Com a inclusão da cultura no circuito superior da criação de valor e diferenciação com impacto social e econômico, o Ceará pode estar inaugurando uma nova fase de pensamento estratégico. Está, portanto, mais do que na hora da criação de um ambiente virtual para realizações concretas; um espaço de nuvem onde tudo possa estar visivelmente interligado, facilitando o movimento de criação, confecção e comercialização dos nossos produtos e serviços culturais. Um lugar onde a cearensidade pudesse se pronunciar de forma viva e atemporal; um instrumento que poderia ser desenvolvido com uma metodologia de fácil navegação e de fácil abastecimento de informações.

Ao poder público cabe a obrigação de gestão integrada do nosso manancial de conteúdos. Isso poderia ser muito bem efetuado com a criação do que se poderia chamar de Portal de Oportunidades Culturais; uma plataforma de dinamização do tipo "wiki", capaz de quebrar barreiras e superar lacunas históricas, horizontalizando ofertas e demandas, onde todos pudessem postar referências de seus trabalhos, contatos e opções de uso liberado e venda. Dá para fazer isso com uma estrutura enxuta, ágil, com auxiliares técnicos que facilitassem a alimentação dos espaços e um comitê de moderadores para conferir se está tudo certo e para evitar qualquer hipótese de uso indevido da ferramenta.
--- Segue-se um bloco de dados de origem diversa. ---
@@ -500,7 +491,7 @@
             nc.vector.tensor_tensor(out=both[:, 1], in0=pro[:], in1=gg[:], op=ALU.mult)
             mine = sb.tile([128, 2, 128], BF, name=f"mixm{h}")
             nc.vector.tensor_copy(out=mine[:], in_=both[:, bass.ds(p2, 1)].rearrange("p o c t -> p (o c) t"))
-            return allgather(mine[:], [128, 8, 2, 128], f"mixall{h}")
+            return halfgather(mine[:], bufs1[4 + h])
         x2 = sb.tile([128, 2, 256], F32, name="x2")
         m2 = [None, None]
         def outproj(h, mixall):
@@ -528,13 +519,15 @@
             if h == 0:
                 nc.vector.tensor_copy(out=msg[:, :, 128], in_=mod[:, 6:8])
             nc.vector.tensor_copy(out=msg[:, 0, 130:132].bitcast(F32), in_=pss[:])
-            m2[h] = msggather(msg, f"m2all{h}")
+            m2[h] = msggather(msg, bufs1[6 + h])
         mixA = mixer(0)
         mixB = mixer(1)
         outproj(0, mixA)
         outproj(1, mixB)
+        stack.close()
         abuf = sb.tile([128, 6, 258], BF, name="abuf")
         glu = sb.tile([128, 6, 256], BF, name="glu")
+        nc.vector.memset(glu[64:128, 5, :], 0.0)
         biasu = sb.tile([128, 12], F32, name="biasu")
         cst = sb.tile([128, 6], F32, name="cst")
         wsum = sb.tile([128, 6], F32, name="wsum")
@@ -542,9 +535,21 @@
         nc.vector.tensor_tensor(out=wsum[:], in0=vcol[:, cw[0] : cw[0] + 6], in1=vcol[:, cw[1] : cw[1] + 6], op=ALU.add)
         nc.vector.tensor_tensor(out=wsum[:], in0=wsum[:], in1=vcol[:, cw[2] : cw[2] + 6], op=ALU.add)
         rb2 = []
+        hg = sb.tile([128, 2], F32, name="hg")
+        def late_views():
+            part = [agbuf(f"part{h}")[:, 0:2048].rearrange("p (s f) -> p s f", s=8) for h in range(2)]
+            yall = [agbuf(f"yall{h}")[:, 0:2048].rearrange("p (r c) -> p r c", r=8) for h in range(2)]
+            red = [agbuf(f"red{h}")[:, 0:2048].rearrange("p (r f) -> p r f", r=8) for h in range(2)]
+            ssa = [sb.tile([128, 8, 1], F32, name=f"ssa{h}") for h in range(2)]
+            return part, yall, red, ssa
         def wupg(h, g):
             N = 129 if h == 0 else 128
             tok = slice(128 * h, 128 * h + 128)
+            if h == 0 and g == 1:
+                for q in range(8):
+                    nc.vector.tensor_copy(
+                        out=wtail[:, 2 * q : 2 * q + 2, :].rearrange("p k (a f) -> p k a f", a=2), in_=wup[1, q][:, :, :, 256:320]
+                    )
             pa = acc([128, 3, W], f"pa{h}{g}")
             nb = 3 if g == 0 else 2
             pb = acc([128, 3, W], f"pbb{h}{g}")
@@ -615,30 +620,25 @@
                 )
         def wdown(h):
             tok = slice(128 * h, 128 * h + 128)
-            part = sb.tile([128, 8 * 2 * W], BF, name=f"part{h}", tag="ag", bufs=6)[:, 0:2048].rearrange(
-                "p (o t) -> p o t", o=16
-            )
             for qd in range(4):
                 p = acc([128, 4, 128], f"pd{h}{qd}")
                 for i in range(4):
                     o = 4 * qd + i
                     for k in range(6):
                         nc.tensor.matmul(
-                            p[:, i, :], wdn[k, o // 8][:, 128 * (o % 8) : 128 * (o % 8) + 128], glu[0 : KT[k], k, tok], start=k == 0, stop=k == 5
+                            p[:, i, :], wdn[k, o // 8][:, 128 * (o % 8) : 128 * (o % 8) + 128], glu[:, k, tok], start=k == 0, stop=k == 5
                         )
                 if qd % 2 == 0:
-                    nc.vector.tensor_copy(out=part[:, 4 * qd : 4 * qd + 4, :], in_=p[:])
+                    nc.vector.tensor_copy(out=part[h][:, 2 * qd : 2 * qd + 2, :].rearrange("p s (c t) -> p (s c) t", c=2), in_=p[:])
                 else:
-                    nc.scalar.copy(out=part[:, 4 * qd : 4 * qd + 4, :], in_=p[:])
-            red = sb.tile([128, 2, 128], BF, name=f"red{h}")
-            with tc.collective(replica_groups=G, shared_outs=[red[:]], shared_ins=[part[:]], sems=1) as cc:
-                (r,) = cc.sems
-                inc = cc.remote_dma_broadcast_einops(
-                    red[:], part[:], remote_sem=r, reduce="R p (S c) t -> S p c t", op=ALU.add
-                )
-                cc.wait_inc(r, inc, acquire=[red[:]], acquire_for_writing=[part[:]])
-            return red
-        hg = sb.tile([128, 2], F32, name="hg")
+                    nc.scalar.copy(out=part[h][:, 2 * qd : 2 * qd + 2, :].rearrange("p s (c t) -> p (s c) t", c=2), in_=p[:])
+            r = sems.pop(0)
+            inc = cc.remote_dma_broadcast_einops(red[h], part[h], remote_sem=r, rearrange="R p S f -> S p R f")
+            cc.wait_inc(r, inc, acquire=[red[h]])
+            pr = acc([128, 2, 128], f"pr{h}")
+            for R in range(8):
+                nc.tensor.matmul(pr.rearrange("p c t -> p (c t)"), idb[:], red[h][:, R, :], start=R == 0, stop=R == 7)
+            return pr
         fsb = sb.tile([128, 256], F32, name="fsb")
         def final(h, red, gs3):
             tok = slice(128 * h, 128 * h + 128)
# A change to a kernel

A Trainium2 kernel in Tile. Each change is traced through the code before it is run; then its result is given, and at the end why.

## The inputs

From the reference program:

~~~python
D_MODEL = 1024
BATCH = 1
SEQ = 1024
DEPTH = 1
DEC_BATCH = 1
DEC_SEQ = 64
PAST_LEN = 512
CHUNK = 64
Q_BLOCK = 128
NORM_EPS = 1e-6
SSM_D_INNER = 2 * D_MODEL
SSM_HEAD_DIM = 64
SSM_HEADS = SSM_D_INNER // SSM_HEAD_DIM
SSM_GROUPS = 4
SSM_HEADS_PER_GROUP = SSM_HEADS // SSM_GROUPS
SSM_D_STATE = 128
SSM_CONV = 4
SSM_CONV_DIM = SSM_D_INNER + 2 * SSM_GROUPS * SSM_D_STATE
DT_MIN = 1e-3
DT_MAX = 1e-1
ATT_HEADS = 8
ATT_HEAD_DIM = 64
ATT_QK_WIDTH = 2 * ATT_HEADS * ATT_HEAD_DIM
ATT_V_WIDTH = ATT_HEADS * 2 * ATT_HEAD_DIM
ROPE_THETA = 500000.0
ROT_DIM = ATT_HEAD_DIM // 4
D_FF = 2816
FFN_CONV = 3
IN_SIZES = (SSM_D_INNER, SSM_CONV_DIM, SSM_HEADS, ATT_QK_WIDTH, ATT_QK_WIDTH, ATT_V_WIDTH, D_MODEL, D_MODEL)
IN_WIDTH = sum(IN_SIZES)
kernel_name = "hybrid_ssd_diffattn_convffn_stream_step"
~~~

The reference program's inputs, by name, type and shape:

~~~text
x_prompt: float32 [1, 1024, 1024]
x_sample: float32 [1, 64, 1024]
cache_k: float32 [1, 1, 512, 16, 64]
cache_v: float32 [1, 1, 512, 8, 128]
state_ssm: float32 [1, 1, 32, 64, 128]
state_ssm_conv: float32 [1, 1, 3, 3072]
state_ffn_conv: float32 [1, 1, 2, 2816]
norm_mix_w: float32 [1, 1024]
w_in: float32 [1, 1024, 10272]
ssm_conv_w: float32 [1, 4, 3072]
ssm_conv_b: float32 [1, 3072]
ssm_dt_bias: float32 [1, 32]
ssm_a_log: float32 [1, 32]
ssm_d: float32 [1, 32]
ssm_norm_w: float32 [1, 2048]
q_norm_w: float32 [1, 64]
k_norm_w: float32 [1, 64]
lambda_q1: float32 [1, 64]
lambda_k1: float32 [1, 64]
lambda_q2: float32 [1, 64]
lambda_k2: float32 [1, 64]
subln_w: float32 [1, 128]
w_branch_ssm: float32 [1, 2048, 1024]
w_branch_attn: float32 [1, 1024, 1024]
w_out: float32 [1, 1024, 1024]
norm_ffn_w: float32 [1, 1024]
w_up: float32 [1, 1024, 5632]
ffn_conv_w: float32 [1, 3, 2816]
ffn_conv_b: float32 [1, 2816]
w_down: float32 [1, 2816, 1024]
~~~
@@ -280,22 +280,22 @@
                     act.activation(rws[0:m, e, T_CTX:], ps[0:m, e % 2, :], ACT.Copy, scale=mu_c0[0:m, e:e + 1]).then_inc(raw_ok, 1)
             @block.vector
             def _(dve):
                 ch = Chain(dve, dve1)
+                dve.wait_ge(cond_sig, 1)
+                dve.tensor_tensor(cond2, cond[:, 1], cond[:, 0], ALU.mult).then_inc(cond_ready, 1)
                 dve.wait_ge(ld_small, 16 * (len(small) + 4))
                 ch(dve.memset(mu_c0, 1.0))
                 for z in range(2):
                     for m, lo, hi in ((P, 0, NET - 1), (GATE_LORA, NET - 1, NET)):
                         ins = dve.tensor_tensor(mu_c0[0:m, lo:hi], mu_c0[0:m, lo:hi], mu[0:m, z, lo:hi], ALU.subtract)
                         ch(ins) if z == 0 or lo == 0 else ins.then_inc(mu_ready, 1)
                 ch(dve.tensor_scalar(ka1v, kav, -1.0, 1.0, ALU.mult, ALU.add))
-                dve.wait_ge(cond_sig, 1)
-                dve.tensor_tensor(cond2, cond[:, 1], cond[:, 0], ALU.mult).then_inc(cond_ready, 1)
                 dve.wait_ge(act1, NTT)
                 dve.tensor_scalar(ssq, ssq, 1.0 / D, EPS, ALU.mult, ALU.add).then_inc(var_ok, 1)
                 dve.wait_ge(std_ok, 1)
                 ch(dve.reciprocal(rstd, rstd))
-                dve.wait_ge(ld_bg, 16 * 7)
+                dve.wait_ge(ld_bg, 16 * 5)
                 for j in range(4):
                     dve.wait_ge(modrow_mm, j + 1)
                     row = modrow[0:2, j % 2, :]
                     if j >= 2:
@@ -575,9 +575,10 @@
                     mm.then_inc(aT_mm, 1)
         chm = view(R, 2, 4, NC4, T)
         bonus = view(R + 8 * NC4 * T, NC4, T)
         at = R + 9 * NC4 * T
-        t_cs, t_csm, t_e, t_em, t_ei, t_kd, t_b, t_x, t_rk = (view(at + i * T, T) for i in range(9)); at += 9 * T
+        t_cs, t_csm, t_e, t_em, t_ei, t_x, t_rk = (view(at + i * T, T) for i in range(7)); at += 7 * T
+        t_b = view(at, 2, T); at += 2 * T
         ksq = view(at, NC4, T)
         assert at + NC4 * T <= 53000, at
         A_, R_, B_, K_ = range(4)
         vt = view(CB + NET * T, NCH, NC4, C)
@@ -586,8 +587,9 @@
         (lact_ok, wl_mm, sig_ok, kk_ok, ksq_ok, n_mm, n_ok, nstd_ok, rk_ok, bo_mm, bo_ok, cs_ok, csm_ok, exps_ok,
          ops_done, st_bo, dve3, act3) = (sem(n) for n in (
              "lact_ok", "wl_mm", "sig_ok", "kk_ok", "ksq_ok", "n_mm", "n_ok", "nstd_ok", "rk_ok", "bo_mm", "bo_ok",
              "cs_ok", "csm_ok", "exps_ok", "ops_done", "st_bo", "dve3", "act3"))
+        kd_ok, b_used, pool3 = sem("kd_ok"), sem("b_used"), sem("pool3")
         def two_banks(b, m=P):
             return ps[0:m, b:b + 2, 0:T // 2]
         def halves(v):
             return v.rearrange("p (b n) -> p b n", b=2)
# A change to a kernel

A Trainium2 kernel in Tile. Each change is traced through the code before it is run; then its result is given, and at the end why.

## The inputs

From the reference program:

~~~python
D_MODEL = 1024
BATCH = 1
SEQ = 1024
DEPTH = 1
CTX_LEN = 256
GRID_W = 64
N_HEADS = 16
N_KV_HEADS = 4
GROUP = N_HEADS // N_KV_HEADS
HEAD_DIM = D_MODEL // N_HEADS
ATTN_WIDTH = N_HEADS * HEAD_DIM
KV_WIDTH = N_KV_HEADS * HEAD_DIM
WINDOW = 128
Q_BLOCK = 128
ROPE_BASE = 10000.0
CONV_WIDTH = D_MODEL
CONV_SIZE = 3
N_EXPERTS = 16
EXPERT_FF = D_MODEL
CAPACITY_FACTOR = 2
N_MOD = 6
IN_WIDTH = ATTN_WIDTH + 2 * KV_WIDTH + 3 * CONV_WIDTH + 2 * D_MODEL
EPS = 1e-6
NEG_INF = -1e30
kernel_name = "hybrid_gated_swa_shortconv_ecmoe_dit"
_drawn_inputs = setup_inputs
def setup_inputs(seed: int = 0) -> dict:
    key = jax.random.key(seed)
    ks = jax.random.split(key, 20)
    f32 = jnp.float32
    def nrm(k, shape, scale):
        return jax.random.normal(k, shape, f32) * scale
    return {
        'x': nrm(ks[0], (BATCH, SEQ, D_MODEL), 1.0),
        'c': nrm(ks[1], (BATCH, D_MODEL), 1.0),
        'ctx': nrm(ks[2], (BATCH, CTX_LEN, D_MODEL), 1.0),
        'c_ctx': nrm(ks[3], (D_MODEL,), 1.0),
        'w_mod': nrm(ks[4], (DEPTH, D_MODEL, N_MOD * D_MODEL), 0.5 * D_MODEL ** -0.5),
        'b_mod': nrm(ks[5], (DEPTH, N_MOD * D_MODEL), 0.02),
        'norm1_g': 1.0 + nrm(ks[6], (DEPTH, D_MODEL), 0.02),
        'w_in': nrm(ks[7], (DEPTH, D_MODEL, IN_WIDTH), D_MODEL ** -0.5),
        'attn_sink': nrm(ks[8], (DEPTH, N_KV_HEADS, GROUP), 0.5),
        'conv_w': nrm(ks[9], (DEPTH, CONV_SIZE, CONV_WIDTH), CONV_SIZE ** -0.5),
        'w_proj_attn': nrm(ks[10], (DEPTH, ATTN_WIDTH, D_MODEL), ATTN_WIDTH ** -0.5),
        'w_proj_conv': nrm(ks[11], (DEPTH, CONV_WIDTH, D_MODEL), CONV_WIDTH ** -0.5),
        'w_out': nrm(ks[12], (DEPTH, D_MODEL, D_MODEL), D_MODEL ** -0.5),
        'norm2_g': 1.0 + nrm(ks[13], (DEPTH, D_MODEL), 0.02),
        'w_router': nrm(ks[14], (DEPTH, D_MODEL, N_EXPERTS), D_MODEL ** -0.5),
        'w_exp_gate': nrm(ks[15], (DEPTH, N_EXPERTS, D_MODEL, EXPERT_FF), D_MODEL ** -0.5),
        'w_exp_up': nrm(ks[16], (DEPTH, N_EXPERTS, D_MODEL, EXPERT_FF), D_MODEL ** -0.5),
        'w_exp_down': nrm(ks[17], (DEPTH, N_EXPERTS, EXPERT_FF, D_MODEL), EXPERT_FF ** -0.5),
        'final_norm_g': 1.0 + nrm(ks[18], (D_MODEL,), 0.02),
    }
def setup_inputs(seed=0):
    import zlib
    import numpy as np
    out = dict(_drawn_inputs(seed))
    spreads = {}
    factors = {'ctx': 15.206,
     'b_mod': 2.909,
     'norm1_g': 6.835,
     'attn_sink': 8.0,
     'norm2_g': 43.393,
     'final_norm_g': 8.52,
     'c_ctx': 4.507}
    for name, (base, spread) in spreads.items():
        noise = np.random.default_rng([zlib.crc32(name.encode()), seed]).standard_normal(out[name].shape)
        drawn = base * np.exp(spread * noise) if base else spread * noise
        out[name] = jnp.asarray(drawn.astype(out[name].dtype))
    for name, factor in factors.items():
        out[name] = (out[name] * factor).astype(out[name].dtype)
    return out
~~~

Com esse portal, parte dos editais poderia ser direcionada à produção de conteúdos para a sua própria alimentação: produção de imagens de qualidade, textos, digitalizações de acervos, pagamento de Direitos Autorais, produção de documentários e entrevistas com quem produz cultura no Ceará e obras de domínio público. Tudo com proposições de sentido para facilitar a postagem e a localização, com palavras-chave e buscadores por temas, nomes, categorias, enfim, todo tipo imaginável de passagem. Mais do que dar impulso à economia, assegurar a justiça cultural é um dos caminhos possíveis para nos tornarmos uma sociedade com melhores índices de bem-estar e qualidade de vida.

Investir na socioeconomia da sensibilidade e da inteligência individual e coletiva, aproveitando os benefícios da evolução tecnológica digital, pede um modelo duplo de gestão oficial da cultura: a) a regulação do fluxo em rede das oportunidades, deixando o êxito comercial com a competência de cada um e dos coletivos; e b) o investimento direto na sistematização, definição e disseminação do patrimônio comum, assumindo a responsabilidade de pensar o todo e pela definição de um conceito de lugar. A cultura ajuda a olhar, a se ver e a ver os outros, por isso, o acesso livre a bens culturais é um direito e uma necessidade social, proporcionador de ganhos imensuráveis para a vida, com significativos efeitos econômicos.